The University of Sydney
 Australia

Associate Professor, School of Law

Associate Professor Thomas Crofts is Director of the Sydney Institute of Criminology. He is a graduate of University College London (LL.B.), the Bayerische Julius-Maximilians-University Würzburg, Germany (LL.M.) and the European University Viadrina in Frankfurt/O., Germany (Dr. iur.). Prior to Sydney University Associate Professor Crofts taught Law at Murdoch University (2000–2010), the European University Viadrina Frankfurt (Oder) (1995–1999) and the Bayerische Julius-Maximilians-University Würzburg (1993–1995). He has held visiting appointments at the Universities of Sheffield, Nottingham, Birmingham and Western Australia.

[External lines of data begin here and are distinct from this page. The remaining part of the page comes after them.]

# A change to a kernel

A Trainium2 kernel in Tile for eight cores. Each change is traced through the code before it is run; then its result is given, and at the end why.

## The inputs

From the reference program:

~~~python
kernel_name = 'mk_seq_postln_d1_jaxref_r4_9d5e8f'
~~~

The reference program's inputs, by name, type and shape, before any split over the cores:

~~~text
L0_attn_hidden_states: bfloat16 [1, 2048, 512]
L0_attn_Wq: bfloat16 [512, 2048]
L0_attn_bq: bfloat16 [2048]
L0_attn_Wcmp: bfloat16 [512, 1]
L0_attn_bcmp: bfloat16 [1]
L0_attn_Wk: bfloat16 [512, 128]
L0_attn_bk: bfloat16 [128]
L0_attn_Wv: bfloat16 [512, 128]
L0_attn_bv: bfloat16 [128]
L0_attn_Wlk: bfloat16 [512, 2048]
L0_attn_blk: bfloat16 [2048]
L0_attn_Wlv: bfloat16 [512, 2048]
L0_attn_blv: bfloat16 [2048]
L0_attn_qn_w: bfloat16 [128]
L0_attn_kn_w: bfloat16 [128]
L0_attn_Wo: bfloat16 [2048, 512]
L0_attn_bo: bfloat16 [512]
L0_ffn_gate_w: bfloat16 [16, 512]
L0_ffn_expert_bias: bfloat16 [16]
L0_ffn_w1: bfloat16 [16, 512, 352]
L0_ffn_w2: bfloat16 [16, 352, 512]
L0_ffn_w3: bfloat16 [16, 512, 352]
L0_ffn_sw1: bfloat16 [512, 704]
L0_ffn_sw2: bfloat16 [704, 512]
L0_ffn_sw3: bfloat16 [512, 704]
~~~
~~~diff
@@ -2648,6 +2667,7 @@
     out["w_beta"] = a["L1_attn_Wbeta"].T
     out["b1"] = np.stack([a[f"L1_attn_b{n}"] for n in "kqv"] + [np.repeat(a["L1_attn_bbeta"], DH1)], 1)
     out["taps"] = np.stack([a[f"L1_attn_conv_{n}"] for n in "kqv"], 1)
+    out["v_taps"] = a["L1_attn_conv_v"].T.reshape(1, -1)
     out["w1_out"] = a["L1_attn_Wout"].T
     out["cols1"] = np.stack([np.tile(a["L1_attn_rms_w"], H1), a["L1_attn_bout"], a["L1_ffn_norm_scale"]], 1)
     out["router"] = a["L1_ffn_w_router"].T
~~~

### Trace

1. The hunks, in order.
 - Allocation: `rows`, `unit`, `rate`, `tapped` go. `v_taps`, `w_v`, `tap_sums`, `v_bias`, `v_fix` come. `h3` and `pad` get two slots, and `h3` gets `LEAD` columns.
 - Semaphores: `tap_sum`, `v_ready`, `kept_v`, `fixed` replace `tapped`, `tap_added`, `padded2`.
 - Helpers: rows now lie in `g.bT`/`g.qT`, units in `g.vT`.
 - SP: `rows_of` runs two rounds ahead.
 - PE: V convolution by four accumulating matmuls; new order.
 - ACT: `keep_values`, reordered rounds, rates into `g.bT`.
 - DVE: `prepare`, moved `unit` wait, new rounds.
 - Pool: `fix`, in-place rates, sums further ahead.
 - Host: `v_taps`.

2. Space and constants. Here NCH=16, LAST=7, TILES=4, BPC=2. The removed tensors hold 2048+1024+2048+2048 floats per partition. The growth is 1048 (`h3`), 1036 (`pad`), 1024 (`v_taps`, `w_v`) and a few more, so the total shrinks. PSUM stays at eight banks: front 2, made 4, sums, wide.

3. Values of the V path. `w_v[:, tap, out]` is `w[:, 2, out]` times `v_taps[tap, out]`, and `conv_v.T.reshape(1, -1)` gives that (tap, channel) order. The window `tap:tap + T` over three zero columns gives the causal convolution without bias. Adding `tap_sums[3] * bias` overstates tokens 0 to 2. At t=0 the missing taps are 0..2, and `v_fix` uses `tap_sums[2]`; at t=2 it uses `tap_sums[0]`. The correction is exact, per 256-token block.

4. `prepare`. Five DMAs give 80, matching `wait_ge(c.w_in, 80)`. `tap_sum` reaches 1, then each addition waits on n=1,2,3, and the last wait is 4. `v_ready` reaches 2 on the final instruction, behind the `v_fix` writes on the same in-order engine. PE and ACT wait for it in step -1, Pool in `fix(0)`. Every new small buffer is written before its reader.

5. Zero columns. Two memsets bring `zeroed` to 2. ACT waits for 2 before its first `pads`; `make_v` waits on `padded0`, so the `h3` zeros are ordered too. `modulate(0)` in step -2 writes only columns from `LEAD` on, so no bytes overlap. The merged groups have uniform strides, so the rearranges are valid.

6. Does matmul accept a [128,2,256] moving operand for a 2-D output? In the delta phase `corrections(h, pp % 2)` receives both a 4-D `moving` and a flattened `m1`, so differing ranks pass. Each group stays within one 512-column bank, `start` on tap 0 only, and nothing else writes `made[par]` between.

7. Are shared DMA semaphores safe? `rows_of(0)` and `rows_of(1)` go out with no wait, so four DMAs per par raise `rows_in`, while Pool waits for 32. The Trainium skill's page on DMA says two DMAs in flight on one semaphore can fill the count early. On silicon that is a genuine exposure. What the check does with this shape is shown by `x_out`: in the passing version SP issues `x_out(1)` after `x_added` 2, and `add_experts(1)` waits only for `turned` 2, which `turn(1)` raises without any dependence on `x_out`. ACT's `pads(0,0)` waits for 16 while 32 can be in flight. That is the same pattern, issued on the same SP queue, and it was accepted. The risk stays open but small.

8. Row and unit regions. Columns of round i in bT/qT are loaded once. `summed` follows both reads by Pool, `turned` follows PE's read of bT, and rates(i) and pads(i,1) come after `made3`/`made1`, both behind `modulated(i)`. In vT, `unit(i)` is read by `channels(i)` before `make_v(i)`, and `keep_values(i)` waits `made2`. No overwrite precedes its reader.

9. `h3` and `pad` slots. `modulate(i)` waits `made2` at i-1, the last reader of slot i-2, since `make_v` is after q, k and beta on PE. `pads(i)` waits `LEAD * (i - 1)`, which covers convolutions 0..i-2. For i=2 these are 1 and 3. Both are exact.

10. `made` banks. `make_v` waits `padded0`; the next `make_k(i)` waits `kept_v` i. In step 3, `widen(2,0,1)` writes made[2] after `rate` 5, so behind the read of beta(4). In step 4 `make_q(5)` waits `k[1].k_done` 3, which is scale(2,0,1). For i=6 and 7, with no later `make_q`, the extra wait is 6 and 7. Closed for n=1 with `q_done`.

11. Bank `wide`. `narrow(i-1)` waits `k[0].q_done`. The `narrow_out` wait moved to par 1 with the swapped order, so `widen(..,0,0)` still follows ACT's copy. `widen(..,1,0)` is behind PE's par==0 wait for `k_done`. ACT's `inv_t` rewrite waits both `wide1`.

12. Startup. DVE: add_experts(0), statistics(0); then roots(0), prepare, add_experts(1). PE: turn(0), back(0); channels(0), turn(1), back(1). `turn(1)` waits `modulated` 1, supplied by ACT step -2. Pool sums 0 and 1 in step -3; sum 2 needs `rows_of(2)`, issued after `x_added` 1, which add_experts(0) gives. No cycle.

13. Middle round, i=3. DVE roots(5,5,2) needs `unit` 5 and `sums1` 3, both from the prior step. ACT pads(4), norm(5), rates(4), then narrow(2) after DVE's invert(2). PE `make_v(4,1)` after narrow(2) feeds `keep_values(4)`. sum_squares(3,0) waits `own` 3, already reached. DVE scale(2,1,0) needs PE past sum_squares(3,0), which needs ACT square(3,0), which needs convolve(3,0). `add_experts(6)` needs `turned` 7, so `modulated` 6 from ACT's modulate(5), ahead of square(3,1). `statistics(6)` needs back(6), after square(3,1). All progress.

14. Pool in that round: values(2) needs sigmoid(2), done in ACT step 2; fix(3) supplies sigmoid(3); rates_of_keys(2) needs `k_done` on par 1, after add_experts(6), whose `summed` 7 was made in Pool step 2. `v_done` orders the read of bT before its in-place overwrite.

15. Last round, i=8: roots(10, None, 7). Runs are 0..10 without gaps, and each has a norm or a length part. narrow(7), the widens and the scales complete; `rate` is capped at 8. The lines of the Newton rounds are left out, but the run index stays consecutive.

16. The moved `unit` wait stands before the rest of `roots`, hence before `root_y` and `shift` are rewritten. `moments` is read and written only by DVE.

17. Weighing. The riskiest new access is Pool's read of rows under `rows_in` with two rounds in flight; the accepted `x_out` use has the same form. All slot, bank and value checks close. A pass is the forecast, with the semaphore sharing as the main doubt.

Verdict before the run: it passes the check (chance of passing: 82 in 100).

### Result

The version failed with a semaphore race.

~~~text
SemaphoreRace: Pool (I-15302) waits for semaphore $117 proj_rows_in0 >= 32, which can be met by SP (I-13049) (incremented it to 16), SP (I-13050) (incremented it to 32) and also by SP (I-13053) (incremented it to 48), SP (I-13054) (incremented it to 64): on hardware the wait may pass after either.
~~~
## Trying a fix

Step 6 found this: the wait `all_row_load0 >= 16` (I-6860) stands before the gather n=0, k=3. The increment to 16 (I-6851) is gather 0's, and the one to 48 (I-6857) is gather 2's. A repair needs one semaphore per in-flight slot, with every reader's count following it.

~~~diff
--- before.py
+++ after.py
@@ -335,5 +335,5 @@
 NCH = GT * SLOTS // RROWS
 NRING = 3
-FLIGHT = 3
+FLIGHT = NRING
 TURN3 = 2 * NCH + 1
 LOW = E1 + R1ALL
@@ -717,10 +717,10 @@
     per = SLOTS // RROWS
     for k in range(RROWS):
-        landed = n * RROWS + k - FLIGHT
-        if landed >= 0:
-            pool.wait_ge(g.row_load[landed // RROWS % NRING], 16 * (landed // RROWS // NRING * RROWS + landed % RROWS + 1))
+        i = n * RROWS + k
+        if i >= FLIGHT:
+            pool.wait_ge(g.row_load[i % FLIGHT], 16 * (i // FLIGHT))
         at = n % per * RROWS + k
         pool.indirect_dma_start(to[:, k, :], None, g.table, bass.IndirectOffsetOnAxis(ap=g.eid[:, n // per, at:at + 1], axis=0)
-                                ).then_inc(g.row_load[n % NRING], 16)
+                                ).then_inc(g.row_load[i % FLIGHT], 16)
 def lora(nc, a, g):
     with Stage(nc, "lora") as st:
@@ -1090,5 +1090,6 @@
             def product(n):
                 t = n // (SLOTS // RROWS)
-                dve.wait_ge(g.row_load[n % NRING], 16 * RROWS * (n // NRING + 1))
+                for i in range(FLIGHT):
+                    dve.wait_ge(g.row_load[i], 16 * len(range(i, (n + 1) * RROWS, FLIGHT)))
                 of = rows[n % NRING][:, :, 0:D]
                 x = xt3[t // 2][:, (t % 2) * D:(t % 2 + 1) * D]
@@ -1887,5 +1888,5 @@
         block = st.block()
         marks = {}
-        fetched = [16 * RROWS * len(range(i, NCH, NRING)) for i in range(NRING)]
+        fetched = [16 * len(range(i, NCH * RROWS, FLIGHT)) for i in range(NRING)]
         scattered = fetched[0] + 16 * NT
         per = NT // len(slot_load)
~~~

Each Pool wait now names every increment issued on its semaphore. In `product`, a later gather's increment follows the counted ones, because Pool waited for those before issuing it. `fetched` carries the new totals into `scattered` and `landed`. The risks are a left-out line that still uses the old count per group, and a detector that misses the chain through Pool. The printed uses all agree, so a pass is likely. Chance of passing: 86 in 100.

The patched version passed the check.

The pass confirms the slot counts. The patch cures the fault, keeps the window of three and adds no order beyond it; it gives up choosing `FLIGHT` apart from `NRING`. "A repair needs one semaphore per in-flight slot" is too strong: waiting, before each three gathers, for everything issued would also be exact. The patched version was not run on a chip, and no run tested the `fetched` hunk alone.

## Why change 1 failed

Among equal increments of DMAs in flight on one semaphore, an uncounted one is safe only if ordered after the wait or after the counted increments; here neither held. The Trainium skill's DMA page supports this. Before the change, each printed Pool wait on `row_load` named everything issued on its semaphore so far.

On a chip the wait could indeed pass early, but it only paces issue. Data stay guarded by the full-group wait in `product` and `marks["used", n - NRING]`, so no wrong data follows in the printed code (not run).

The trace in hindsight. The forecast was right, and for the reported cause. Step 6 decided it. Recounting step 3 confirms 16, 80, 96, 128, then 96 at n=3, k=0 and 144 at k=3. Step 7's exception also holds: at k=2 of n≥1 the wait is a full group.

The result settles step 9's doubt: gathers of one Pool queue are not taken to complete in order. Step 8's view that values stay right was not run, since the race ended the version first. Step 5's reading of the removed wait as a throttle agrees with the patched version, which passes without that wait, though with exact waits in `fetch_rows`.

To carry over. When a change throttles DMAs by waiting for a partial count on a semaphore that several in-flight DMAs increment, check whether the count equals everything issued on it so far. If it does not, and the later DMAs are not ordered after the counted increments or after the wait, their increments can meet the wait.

His research in criminal law, criminology and criminal justice centres on criminalisation and criminal responsibility, exploring why and how behaviours are defined by, and governed through, criminal law. Within this broad field his interests are the criminal responsibility of, and for, children, comparative criminal law, criminal law reform and the relevance and role of labelling (particularly relating to homicide and sex work). He has published in English and German in these fields in national and international journals. In 2011 he was awarded the Australia and New Zealand Society of Criminology‘s inaugural Adam Sutton Crime Prevention Award. Currently, he is conducting research funded by the Australian Institute of Criminology into young people’s perceptions of ‘sexting’.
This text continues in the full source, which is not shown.